Prominent Architects

While Arts and Crafts in origin, they represented a transition to the Modernist style which first appeared in Barrington in the 1940s, when famed architect Harry Weese discovered the far Northwest Suburb. His country house was located on Hawthorne Lake southwest of Barrington. Perched above the water, its chalet style encompassed two wings joined by a gallery style center section. Another Modernist Weese residence in Barrington, by the water tower at Hillside and Hough, is no longer there. His astounding body of work in design, building, and historic preservation marks him as one of the greats of American architecture.

Frank Lloyd Wright has but one “monument” in Barrington, the Louis B. Frederick House at 19 West County Line Road. Built in 1958 for the Frederick family, they lived there until they sold it in 2016. One of Wright’s last residential commissions (he died the following year) it typifies Wright’s sense of oneness for site and surroundings. Other Wright style residences are maybe by his son and from his school.

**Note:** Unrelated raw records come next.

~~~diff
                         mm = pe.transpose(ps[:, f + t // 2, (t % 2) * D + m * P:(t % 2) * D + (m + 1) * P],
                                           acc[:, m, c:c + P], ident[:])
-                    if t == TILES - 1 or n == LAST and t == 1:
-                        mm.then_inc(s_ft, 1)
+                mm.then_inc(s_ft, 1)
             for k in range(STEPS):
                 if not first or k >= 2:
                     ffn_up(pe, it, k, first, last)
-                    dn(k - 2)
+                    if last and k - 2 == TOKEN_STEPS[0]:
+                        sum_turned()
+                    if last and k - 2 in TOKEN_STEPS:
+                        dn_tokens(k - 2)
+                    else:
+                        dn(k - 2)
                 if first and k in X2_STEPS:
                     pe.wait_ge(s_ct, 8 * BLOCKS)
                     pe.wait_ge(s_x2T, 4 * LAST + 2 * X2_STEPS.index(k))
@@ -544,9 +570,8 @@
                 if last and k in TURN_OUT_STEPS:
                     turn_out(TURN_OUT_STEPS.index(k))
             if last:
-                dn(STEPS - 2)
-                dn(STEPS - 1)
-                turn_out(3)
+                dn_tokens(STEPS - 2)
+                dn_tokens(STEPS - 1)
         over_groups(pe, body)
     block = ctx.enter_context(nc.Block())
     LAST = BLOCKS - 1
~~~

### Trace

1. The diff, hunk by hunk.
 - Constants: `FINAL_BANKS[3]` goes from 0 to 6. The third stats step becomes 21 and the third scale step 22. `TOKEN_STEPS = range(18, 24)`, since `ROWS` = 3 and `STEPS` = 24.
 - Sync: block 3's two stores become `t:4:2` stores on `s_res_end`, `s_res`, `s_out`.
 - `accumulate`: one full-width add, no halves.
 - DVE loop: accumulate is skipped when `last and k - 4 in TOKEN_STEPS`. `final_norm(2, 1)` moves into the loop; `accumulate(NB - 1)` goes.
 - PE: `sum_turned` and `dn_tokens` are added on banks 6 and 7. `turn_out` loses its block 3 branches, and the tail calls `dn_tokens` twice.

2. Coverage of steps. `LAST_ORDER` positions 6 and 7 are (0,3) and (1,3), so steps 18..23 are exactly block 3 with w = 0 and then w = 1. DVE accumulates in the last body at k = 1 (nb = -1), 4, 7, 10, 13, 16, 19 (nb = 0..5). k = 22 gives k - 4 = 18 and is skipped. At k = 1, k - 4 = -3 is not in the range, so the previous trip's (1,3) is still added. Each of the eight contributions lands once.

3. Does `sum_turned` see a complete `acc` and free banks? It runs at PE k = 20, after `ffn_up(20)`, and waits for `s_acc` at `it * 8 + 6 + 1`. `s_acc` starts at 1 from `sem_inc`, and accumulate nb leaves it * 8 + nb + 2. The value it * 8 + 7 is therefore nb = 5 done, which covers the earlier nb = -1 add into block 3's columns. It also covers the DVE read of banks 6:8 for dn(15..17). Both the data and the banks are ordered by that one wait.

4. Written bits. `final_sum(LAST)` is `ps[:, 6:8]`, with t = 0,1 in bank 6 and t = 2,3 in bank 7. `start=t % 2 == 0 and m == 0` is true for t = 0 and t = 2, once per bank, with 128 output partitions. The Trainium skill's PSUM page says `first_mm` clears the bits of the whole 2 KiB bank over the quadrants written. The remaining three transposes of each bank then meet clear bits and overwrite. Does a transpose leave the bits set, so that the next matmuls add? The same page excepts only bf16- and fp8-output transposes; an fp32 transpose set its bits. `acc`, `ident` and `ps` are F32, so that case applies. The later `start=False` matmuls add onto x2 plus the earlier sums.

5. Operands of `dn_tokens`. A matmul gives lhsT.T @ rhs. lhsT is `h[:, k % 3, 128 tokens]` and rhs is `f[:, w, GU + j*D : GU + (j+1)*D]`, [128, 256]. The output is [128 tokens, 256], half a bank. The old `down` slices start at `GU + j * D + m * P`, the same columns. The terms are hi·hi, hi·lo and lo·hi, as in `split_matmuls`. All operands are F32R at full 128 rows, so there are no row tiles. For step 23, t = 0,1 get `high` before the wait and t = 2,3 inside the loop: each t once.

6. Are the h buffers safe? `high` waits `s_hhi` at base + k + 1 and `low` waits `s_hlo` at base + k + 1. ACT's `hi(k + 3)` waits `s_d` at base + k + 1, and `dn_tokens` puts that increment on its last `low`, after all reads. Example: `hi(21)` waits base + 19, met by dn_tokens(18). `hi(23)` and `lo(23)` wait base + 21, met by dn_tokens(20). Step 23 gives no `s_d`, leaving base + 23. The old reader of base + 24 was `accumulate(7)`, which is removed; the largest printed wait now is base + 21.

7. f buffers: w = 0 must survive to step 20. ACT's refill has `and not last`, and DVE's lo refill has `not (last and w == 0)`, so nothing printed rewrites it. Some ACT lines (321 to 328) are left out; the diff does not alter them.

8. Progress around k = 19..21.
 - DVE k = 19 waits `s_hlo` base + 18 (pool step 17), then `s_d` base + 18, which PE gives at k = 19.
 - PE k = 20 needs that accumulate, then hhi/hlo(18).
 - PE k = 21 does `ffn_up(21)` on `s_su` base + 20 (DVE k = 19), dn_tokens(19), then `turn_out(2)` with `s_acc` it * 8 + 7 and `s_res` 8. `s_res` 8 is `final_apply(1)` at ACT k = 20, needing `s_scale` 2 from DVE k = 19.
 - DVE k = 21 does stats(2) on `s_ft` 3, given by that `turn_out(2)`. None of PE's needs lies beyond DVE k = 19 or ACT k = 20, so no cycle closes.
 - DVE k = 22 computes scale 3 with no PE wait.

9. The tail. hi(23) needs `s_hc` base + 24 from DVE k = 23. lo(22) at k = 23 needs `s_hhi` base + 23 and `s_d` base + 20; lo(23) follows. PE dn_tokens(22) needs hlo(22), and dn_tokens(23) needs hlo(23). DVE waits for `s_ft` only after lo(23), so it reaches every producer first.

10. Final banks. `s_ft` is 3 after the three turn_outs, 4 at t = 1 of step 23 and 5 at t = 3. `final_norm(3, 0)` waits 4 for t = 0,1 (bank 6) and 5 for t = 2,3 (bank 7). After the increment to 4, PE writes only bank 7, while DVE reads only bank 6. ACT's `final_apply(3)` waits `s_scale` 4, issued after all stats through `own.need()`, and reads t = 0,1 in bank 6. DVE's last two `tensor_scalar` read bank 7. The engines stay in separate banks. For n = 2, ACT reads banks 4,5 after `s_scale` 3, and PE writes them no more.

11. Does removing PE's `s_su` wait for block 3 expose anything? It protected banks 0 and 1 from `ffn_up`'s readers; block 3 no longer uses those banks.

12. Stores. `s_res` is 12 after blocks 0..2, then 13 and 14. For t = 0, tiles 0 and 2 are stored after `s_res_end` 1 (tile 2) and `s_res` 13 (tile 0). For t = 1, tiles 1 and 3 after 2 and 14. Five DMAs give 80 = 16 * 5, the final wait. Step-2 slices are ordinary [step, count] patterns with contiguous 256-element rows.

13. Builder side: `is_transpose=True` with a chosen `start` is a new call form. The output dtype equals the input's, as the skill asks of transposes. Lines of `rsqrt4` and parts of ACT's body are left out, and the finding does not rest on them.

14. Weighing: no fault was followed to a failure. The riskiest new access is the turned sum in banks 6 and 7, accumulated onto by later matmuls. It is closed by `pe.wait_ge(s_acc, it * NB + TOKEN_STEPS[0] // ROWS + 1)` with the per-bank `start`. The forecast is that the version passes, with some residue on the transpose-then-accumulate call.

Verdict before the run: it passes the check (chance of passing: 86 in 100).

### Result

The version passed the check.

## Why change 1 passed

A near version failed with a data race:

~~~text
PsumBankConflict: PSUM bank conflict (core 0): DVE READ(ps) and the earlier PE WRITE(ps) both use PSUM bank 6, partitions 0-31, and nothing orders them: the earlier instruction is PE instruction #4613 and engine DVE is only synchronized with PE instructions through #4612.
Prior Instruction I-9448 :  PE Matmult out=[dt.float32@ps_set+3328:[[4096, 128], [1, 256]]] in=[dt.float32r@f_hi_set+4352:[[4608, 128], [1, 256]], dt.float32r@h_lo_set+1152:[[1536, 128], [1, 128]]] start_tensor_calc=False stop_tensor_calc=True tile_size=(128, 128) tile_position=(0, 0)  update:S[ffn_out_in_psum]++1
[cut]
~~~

Edward Dart, (1922-1975) was a prominent Mid-century architect. Among his greatest achievements were his designs for churches, the first of which was St. Michael’s Episcopal Church in his then hometown of Barrington in 1957. He built three houses here for himself, one of which has been demolished, and 17 in Barrington Hills; five of them have been demolished. He greatly admired and was influenced by Wright and by his teachers at Yale School of Architecture, among them Marcel Breuer and Richard Neutra. Simplicity is the hallmark of his work manifested in the use of brick on exterior and interior walls, polished wood and slate, and expanses of glass to bring light into his buildings.

Another architect of the Modernist school who made Barrington home, Dennis Blair had apprenticed under Frank Lloyd Wright and with him had worked on the Guggenheim Museum model. Blair designed dozens of Modernist homes around the North Shore and many can be found in and around Barrington. His own residence and office, known as the Atrium House, stands prominently at the southwest corner of Hough and Hillside.

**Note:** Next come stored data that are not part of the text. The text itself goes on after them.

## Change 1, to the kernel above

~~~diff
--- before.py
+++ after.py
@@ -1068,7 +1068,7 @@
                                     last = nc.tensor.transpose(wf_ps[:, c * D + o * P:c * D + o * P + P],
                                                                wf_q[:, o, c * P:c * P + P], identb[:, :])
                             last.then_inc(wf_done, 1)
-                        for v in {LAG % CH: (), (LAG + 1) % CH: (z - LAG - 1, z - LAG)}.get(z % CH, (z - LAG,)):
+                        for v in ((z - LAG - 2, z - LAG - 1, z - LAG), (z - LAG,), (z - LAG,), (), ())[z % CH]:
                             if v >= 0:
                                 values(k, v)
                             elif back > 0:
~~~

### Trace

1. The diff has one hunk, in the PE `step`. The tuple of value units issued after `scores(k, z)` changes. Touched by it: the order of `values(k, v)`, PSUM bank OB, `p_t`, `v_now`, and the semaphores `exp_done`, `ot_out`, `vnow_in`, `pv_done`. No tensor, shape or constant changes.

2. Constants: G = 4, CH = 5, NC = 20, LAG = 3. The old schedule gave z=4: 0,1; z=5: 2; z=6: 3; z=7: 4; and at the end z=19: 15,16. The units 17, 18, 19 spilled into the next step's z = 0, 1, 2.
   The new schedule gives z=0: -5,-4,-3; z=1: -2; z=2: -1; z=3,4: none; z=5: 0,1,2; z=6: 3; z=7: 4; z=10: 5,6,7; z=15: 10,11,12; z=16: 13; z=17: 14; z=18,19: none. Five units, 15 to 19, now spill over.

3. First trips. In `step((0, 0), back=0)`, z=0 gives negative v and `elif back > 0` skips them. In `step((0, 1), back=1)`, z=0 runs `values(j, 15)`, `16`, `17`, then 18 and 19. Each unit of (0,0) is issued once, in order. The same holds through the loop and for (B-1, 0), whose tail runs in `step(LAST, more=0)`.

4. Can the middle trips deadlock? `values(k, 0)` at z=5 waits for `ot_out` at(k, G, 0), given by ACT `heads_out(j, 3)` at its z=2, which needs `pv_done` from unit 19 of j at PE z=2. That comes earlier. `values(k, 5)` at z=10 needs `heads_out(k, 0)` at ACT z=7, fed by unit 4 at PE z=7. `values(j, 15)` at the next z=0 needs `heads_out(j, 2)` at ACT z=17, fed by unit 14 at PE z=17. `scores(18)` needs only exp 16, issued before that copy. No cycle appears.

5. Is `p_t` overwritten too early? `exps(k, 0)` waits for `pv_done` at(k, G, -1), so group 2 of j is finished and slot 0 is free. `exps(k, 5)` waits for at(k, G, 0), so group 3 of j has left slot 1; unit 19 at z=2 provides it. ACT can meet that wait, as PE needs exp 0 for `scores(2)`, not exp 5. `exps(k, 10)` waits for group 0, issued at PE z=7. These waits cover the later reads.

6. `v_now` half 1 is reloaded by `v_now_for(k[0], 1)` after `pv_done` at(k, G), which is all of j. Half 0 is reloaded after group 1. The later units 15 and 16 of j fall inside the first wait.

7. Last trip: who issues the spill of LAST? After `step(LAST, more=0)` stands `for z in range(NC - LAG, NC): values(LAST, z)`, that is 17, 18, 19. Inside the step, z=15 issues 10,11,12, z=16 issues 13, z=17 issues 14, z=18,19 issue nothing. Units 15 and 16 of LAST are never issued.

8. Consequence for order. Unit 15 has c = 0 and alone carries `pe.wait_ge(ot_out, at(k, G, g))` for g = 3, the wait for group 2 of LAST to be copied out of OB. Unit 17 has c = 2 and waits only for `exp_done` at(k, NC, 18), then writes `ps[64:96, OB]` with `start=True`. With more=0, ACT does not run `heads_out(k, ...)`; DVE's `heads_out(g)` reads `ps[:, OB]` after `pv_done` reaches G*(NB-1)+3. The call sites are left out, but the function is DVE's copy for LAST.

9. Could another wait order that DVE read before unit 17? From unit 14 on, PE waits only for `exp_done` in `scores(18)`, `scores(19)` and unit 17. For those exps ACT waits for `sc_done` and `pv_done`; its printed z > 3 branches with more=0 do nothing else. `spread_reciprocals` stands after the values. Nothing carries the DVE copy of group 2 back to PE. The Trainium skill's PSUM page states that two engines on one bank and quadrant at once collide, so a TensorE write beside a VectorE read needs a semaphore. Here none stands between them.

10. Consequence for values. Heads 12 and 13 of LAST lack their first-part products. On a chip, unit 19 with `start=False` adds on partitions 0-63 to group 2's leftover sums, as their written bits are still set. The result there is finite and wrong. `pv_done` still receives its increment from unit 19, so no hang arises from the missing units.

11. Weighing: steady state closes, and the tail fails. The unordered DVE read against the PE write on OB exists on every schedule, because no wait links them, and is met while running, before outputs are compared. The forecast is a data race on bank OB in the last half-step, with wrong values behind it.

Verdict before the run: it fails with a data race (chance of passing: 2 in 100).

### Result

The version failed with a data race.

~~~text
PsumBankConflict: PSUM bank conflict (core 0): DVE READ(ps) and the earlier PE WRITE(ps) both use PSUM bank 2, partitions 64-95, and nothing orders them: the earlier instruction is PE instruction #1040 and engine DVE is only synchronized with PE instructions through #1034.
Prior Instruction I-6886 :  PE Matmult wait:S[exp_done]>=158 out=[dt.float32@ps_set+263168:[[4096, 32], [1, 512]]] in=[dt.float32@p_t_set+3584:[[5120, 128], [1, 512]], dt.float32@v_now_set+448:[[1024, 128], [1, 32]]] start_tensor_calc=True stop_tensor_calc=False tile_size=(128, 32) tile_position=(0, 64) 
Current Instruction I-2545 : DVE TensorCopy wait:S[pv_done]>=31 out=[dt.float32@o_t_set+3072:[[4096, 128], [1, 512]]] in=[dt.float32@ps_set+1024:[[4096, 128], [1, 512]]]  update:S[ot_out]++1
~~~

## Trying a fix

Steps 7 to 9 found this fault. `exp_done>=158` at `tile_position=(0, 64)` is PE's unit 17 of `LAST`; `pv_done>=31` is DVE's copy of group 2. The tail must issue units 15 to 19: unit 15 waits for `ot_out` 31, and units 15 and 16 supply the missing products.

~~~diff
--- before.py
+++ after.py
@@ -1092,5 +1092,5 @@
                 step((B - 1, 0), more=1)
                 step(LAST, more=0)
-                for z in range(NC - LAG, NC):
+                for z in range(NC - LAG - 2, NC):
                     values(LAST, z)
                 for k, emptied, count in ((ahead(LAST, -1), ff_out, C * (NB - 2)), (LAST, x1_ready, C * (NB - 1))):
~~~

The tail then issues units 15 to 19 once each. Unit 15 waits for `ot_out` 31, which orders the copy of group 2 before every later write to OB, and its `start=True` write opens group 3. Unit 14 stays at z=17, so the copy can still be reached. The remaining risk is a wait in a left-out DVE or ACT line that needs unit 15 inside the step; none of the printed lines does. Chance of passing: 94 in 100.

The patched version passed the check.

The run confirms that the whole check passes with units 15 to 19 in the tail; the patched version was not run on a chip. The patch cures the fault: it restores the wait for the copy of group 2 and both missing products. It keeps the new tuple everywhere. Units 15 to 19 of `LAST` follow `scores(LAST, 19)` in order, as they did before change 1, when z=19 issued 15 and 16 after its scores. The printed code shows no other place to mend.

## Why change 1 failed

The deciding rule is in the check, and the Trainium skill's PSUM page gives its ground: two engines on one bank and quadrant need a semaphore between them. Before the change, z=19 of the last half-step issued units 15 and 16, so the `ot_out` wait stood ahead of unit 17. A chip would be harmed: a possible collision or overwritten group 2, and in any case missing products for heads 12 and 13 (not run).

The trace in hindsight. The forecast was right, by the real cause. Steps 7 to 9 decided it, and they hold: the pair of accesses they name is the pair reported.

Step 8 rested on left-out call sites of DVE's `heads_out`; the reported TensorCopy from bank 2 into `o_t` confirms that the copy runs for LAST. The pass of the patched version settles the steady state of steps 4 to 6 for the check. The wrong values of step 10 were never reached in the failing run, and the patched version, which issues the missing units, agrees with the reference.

In 1986, a large area of the Village was designated as a National Register Historic District, one of the largest in Illinois. While some integrity had been lost, for the most part, a remarkable number of pre-1936 structures, both residential and commercial, contributed to a harmonious streetscape with even new construction retaining a human scale.

This is but an overview of the Barrington area’s architectural and building history; there are many architects practicing around Barrington now who are already writing new chapters.

Postscript: A Library and a Church

This story has two postscripts. When the Barrington Area Library built an addition that was completed in 1994, they chose architect Carol Ross Barney, founder of Ross Barney Architects, who recently received the American Institute of Architects 2023 Gold Medal. The award is juried and salutes architects “who have had a lasting influence on the theory and practice of architecture.”

And, in a full circle story, after fire destroyed the Barrington United Methodist Church on Hough Street in 1998, the church chose to rebuild on Algonquin Road near Route 59. It is less than a mile from their original North Church at Barrington Center where it was said that some remaining Native Americans would wander in, sit on the back benches, and hear this strange language. The new church has a gleaming white steeple rising above the surrounding countryside, a timeless landmark. Sir Christopher Wren would have approved.